Appeal from the Hancock Circuit Court The Honorable Scott Sirk, Judge The Honorable Cody B. Coombs, Magistrate Trial Court Cause No. 30C01-1801-F5-36
Attorney for Appellant
Katherine D. Jack Greenfield, Indiana
Attorneys for Appellee
Theodore E. Rokita Attorney General of Indiana
Samuel J. Dayton Deputy Attorney General Indianapolis, Indiana
MEMORANDUM DECISION
ALTICE, JUDGE
Case Summary
[¶1] Upon being convicted of Level 5 felony sexual misconduct with a minor and Level 3 felony rape, Jordan A. Collins was sentenced to an aggregate term of eight years in the Indiana Department of Correction (DOC) with six years executed and two years suspended to probation. The executed portion included four years in the DOC and two years as a direct commitment to community corrections with the first year of community corrections on work release and the second on home detention.

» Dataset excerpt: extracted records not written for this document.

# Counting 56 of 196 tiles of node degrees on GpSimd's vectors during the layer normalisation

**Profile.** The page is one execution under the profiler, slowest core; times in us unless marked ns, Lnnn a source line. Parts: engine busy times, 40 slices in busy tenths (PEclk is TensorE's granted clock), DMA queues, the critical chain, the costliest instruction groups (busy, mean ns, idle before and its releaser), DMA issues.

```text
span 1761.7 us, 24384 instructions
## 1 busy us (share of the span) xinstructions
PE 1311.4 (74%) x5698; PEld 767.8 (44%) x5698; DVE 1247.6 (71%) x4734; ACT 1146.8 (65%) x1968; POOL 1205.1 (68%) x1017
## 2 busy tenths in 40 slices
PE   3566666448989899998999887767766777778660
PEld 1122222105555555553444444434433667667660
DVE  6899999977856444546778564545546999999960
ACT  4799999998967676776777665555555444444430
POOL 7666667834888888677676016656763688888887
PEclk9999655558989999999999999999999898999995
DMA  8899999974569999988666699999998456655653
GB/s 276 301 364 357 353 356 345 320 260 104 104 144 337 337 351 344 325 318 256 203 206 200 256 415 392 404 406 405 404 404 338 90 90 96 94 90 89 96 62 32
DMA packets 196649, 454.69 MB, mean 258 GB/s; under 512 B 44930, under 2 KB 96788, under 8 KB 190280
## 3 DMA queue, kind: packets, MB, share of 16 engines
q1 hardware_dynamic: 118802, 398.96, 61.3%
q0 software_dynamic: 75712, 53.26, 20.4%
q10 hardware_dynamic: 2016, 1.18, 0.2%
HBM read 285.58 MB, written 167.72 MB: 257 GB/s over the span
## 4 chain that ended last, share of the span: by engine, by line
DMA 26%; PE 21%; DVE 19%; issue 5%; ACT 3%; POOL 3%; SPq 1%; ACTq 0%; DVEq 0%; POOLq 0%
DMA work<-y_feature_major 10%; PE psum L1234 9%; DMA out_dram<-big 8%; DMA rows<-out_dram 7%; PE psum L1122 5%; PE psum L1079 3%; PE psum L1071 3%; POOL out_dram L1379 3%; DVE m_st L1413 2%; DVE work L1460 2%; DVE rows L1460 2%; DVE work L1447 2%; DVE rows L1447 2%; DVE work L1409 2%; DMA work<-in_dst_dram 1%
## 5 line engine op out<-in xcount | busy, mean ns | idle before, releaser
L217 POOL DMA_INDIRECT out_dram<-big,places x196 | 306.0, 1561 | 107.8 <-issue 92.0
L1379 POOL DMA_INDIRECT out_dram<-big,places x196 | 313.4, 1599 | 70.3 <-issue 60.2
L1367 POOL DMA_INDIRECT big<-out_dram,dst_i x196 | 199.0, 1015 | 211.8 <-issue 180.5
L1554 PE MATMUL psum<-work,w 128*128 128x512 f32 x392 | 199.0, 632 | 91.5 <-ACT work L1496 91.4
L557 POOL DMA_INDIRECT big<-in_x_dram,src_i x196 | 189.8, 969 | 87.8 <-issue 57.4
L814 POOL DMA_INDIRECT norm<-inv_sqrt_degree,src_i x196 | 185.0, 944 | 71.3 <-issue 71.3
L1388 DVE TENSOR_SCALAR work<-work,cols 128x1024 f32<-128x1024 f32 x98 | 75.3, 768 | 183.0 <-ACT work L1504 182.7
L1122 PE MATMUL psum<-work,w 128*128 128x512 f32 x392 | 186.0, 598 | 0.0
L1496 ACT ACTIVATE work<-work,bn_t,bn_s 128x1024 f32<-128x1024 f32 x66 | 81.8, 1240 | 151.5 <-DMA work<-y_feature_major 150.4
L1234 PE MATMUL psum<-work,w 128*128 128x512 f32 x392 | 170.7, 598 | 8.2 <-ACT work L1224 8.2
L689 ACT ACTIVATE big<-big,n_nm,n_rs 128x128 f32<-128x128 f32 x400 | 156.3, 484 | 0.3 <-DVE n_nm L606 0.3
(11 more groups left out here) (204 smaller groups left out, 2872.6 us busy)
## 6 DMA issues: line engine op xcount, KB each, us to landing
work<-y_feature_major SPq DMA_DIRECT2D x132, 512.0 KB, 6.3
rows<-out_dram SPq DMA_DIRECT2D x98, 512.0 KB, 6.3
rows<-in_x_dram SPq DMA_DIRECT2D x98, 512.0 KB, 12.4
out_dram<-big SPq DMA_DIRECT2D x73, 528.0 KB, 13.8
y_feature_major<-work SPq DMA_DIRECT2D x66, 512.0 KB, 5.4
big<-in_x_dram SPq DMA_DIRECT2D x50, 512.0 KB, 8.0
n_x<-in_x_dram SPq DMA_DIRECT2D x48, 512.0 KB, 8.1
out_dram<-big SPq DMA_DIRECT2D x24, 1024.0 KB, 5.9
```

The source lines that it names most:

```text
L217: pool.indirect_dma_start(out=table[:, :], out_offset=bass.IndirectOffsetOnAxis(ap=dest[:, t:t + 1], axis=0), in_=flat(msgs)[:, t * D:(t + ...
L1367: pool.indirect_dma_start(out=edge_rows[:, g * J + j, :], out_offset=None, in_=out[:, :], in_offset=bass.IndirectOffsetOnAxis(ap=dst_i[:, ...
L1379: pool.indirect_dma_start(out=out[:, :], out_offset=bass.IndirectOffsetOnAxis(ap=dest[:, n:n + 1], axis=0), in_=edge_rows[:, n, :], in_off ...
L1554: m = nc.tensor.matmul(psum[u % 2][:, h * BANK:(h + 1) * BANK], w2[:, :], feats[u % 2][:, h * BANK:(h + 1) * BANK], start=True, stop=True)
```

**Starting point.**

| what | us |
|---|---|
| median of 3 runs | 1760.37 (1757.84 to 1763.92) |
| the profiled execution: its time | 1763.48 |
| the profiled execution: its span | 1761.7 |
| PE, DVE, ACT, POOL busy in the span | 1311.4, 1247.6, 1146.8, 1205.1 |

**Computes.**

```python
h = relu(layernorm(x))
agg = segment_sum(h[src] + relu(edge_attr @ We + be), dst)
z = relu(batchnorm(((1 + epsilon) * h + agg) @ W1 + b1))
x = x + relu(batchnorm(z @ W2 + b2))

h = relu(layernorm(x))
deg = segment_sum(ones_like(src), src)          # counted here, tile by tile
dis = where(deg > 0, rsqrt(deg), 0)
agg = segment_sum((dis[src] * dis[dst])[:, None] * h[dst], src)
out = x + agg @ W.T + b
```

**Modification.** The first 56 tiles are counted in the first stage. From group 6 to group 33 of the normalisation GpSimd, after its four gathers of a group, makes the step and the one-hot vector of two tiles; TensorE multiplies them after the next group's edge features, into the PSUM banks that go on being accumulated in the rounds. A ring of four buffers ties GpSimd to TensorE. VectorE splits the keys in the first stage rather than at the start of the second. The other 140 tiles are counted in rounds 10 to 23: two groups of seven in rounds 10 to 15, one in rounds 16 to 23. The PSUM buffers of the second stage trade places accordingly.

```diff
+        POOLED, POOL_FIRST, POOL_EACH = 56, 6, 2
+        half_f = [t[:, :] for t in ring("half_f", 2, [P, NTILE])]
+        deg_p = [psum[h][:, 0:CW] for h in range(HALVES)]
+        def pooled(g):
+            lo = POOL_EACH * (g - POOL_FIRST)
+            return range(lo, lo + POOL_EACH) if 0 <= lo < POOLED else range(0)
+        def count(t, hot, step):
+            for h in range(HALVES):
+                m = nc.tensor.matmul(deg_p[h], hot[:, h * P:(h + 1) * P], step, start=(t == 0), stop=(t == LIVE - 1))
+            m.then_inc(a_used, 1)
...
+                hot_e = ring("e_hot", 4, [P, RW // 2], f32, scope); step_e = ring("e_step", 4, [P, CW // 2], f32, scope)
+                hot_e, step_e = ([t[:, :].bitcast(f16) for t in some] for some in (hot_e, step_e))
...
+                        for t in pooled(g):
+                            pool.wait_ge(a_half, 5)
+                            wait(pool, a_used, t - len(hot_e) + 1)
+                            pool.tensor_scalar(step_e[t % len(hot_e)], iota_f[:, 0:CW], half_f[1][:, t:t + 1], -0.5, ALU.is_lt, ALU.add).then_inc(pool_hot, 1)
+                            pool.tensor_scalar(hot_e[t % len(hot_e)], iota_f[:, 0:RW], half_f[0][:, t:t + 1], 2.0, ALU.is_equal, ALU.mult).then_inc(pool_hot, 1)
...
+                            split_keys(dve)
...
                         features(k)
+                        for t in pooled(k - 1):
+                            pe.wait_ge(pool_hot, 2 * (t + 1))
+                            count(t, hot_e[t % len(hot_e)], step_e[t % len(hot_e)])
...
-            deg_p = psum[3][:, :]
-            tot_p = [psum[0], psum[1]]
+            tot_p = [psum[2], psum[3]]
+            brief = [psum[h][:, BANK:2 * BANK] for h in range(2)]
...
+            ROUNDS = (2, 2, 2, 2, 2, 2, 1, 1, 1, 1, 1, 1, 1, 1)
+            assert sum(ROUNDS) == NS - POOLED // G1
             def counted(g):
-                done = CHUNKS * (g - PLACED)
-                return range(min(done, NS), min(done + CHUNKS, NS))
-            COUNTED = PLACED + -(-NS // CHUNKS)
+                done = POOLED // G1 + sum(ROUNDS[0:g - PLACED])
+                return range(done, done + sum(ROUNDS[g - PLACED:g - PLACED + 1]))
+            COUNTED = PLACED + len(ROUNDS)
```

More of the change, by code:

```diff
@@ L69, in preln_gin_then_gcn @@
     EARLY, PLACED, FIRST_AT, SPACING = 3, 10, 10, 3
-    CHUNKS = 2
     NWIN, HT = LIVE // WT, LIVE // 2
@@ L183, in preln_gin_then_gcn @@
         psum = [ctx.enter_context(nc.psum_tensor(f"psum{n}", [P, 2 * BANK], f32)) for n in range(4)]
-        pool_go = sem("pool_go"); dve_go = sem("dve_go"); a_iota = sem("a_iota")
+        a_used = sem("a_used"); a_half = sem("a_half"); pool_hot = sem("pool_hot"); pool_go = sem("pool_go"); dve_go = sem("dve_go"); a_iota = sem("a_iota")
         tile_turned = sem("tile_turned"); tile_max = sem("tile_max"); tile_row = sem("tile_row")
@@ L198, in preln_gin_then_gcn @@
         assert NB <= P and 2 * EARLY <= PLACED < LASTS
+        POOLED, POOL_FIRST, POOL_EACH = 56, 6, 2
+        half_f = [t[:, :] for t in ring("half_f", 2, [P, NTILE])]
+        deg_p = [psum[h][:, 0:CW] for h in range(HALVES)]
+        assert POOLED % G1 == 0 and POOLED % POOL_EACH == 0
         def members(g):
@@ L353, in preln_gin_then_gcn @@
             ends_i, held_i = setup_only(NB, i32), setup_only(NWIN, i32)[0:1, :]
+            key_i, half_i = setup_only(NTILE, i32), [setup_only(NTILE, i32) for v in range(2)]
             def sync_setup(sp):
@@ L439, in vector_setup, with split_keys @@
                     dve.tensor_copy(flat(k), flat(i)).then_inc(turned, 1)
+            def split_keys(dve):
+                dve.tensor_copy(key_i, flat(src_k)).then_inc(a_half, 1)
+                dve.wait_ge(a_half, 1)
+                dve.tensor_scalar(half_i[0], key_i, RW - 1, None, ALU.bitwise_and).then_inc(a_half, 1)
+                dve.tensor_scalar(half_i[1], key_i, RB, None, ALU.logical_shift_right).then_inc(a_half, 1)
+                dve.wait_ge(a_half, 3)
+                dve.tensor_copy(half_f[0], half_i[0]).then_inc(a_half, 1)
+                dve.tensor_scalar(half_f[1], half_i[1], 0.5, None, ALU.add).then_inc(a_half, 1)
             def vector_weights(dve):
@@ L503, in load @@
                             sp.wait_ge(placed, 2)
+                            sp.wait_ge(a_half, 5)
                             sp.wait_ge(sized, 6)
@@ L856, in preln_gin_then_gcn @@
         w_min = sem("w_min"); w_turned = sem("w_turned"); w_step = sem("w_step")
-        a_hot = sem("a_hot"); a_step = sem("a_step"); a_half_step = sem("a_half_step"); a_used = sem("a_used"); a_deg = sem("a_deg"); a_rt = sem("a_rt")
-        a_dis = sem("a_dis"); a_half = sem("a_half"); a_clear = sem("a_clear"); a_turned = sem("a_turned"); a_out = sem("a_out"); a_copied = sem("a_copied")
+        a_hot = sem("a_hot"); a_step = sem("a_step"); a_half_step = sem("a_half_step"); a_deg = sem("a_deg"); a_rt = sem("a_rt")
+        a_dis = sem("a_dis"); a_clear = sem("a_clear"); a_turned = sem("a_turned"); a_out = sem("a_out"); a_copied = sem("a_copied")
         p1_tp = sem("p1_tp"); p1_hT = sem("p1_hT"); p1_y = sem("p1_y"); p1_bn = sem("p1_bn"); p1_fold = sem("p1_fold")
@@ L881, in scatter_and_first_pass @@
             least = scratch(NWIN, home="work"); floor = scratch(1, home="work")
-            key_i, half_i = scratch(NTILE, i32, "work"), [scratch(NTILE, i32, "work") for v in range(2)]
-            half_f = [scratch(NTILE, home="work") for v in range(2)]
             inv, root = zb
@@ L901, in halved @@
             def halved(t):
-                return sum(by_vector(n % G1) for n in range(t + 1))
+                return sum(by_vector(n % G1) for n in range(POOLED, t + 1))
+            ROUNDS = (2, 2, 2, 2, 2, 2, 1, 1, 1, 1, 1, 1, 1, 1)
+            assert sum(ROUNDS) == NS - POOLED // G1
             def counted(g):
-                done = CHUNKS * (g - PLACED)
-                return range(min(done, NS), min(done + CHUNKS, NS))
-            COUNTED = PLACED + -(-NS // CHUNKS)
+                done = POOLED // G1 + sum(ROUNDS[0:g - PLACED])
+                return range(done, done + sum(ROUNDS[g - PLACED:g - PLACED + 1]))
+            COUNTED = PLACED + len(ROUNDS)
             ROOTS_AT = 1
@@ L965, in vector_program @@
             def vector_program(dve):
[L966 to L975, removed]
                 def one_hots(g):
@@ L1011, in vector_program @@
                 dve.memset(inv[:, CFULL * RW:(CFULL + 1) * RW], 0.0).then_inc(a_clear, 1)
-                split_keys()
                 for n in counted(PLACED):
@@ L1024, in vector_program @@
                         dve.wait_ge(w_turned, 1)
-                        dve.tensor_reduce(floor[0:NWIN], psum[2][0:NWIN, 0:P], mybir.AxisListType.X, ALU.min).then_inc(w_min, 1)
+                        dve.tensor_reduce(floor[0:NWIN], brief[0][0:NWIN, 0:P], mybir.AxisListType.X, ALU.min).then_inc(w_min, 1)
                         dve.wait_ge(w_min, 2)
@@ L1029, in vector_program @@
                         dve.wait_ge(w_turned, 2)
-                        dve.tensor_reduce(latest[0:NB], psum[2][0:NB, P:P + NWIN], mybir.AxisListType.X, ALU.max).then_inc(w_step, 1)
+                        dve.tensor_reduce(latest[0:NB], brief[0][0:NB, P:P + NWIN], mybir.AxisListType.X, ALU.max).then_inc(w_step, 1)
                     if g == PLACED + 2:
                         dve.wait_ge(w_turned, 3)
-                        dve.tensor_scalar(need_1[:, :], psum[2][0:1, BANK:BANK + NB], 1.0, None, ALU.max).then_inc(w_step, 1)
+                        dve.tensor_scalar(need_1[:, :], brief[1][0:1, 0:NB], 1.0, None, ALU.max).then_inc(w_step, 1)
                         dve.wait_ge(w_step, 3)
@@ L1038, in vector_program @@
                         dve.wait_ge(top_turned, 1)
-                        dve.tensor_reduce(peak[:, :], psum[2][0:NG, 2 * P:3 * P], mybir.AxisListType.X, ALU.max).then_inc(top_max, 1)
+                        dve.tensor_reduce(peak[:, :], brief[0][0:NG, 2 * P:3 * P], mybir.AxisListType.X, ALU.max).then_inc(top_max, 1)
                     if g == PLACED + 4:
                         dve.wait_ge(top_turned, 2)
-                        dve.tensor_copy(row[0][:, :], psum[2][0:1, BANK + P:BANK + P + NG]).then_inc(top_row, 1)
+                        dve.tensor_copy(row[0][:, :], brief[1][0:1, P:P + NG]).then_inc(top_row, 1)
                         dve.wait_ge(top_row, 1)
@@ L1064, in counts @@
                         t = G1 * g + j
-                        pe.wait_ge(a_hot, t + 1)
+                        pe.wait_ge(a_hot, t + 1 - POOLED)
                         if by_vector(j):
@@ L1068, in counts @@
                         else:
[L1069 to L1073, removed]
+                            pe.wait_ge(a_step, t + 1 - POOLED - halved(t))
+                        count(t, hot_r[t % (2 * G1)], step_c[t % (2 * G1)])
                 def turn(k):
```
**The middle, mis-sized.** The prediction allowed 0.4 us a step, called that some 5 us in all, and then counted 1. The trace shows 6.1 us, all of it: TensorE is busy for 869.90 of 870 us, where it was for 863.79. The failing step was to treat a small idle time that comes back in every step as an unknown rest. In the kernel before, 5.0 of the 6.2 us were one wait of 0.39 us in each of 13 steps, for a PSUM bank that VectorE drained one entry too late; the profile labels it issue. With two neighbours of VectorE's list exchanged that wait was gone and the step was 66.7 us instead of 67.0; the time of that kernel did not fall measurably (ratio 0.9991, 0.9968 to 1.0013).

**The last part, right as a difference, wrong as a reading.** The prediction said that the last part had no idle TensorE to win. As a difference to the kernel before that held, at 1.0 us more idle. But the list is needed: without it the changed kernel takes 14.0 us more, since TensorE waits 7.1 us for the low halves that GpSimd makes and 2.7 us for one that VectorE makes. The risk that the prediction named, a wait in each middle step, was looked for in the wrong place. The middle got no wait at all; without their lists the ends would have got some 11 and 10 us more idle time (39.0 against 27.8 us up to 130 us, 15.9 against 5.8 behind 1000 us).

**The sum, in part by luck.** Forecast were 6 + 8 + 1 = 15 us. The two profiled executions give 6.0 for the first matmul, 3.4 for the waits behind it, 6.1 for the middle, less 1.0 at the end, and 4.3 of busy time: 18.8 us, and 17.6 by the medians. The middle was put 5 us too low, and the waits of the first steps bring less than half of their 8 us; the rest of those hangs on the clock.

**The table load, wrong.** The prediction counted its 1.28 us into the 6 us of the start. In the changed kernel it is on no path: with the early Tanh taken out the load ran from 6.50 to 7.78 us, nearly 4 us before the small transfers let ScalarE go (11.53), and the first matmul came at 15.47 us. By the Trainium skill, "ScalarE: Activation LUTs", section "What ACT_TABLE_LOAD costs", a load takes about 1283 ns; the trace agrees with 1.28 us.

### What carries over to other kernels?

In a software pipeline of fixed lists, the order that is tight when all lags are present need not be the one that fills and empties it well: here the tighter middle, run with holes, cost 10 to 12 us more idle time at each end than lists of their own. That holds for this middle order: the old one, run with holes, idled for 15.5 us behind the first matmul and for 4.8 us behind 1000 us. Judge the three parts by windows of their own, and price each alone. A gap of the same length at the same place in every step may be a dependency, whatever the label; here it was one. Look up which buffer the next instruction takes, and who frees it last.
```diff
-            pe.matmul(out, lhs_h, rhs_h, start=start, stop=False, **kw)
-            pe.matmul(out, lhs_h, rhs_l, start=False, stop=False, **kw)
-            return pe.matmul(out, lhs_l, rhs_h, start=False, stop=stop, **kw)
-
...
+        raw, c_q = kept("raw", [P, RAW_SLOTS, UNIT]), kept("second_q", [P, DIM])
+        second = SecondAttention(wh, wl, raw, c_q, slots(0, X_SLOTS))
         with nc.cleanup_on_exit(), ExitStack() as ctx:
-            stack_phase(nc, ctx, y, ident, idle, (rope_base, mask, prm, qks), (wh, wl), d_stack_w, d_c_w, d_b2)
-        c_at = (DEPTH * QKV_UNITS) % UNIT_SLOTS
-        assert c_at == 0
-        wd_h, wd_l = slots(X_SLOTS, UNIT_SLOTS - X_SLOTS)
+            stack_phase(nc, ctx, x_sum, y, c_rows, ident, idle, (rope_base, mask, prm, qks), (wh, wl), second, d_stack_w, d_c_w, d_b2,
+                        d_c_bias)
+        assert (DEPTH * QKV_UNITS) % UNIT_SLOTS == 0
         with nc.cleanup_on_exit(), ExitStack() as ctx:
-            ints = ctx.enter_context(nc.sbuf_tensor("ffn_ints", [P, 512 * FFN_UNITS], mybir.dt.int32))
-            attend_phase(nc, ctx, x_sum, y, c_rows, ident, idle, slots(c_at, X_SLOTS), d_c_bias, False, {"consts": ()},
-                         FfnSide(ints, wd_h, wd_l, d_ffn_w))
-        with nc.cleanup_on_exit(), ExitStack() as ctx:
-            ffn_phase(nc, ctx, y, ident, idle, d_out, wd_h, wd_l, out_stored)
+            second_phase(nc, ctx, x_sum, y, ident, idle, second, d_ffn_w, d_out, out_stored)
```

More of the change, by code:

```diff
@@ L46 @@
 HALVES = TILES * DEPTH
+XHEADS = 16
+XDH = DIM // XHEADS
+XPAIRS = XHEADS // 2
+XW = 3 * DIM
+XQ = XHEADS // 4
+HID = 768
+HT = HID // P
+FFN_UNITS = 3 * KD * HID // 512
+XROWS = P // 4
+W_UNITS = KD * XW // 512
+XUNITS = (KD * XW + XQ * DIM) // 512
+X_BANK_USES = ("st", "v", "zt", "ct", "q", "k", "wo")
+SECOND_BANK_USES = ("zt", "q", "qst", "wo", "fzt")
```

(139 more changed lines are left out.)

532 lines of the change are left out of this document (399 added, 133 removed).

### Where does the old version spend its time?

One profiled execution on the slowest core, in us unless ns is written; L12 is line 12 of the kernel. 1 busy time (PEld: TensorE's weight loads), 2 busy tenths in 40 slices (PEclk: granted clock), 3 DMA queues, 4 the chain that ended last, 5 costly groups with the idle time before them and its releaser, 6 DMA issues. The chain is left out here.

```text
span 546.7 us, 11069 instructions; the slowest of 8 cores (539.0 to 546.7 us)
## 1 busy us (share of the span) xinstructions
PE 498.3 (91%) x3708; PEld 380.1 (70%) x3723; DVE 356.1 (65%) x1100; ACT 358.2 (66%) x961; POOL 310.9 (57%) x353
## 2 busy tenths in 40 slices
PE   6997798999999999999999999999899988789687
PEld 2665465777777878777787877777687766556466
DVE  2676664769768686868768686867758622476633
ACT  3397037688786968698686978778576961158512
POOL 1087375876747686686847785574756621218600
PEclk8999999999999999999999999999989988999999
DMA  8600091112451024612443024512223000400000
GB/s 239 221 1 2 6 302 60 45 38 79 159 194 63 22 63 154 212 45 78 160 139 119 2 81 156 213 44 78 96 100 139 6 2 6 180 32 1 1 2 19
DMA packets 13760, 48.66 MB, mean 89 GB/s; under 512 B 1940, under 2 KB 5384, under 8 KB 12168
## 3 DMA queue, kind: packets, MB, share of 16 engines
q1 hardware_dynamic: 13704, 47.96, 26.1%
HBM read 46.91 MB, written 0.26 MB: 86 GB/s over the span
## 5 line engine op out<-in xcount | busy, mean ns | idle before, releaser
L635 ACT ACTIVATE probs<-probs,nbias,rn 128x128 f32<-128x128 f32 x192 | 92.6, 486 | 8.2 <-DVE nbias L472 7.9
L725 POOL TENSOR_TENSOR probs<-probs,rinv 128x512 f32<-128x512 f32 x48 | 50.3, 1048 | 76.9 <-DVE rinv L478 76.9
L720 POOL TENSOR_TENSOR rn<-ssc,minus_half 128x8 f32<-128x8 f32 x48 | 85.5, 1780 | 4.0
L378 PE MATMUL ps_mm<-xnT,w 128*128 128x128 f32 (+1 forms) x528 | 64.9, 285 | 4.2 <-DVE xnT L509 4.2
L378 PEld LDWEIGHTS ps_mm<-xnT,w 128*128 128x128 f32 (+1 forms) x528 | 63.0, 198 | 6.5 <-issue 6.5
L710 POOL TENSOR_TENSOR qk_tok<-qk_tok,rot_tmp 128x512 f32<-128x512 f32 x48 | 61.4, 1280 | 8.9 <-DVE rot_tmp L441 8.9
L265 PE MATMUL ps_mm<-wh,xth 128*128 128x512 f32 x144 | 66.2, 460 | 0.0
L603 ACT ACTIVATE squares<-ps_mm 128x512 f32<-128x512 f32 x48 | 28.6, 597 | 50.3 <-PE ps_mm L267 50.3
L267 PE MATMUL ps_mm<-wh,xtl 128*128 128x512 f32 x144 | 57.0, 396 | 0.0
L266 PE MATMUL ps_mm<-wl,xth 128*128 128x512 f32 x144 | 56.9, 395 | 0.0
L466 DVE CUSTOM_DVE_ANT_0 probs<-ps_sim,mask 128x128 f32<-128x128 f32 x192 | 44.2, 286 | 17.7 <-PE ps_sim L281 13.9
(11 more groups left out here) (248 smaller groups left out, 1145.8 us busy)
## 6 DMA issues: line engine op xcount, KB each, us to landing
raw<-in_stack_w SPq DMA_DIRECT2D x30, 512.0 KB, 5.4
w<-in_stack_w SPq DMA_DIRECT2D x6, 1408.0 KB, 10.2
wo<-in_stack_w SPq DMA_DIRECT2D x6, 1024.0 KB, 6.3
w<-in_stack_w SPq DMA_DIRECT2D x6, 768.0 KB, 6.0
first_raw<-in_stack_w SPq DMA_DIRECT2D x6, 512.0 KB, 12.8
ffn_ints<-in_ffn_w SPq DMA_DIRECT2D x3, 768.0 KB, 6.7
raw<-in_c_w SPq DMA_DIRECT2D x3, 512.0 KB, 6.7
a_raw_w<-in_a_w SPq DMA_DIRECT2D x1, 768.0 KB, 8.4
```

[¶2] Due to the COVID-19 pandemic, the Hancock County Community Corrections (HCCC) Work Release Program was suspended in May 2020 and remained suspended at the time Collins was to begin his direct commitment to community corrections. Because the work release portion of Collins's direct commitment became impossible to fulfill, the trial court modified the sentence by changing the one year of work release to one year in the DOC followed by, as originally ordered, the one-year direct commitment to community corrections home detention and then probation.
[¶3] On appeal, Collins argues that the trial court had no authority to modify his sentence in this manner and that he should be released to home detention for the remainder of his two years of direct commitment to community corrections. We conclude, however, that, the trial court never had authority in the first place to impose a direct commitment to community corrections for Collins's sex offenses. Thus, the trial court had authority to correct the illegal sentence. And because the modified sentence still contains an improper direct commitment for the sixth year of Collins's sentence, we remand for further correction.
[¶4] We affirm in part, reverse in part, and remand.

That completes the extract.